- Work to be completed
Starting at the line below that contains "dve.tensor_copy(w1d[:, k, H:H", print each line through the end of the records exactly as it appears.

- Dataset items

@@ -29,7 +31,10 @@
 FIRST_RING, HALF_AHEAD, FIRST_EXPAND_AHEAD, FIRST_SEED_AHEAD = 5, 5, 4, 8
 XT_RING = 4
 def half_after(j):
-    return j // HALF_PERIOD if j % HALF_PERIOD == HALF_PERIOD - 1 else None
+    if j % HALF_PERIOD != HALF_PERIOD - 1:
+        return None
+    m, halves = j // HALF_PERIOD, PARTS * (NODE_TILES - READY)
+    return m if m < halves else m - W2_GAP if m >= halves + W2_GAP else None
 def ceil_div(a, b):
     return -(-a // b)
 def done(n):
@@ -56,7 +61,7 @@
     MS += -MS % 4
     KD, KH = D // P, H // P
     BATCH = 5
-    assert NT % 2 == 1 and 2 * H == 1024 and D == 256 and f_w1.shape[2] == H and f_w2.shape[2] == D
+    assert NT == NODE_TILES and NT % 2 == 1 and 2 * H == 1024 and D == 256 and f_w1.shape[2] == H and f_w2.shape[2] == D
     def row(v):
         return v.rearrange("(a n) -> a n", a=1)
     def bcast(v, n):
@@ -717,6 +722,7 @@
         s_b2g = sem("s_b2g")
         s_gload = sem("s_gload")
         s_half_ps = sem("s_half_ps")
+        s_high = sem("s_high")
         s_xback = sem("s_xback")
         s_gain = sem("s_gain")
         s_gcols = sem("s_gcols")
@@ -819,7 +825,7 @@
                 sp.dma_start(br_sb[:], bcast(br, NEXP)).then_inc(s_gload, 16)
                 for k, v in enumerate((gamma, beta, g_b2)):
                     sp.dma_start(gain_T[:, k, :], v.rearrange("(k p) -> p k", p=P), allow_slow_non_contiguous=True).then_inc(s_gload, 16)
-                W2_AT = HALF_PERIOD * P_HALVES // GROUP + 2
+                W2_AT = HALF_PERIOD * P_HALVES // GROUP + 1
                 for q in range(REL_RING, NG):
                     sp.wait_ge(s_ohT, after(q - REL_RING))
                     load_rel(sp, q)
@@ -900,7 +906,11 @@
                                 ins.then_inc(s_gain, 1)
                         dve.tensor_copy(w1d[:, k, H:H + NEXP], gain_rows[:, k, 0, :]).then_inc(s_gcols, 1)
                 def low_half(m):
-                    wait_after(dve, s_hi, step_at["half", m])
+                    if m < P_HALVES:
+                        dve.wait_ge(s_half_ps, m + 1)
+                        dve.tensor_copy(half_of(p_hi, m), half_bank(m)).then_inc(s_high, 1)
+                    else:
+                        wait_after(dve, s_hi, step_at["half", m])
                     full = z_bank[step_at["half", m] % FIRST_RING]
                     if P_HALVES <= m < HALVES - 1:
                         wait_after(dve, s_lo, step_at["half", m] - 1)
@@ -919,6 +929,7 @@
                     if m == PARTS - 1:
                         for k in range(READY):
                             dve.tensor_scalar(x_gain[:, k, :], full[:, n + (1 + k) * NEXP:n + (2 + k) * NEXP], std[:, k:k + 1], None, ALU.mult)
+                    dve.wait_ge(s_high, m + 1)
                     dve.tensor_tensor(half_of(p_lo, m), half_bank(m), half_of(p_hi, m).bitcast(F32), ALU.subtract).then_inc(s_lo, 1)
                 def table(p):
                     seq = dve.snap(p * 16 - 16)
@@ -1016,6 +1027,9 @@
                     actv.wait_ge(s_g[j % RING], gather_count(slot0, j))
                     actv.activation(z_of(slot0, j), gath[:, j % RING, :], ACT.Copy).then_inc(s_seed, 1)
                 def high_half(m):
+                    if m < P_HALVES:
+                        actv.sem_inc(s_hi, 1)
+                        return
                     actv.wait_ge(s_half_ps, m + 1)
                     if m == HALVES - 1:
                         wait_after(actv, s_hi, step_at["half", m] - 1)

- Solution to this task
                         dve.tensor_copy(w1d[:, k, H:H + NEXP], gain_rows[:, k, 0, :]).then_inc(s_gcols, 1)
                 def low_half(m):
-                    wait_after(dve, s_hi, step_at["half", m])
+                    if m < P_HALVES:
+                        dve.wait_ge(s_half_ps, m + 1)
+                        dve.tensor_copy(half_of(p_hi, m), half_bank(m)).then_inc(s_high, 1)
+                    else:
+                        wait_after(dve, s_hi, step_at["half", m])
                     full = z_bank[step_at["half", m] % FIRST_RING]
                     if P_HALVES <= m < HALVES - 1:
                         wait_after(dve, s_lo, step_at["half", m] - 1)
@@ -919,6 +929,7 @@
                     if m == PARTS - 1:
                         for k in range(READY):
                             dve.tensor_scalar(x_gain[:, k, :], full[:, n + (1 + k) * NEXP:n + (2 + k) * NEXP], std[:, k:k + 1], None, ALU.mult)
+                    dve.wait_ge(s_high, m + 1)
                     dve.tensor_tensor(half_of(p_lo, m), half_bank(m), half_of(p_hi, m).bitcast(F32), ALU.subtract).then_inc(s_lo, 1)
                 def table(p):
                     seq = dve.snap(p * 16 - 16)
@@ -1016,6 +1027,9 @@
                     actv.wait_ge(s_g[j % RING], gather_count(slot0, j))
                     actv.activation(z_of(slot0, j), gath[:, j % RING, :], ACT.Copy).then_inc(s_seed, 1)
                 def high_half(m):
+                    if m < P_HALVES:
+                        actv.sem_inc(s_hi, 1)
+                        return
                     actv.wait_ge(s_half_ps, m + 1)
                     if m == HALVES - 1:
                         wait_after(actv, s_hi, step_at["half", m] - 1)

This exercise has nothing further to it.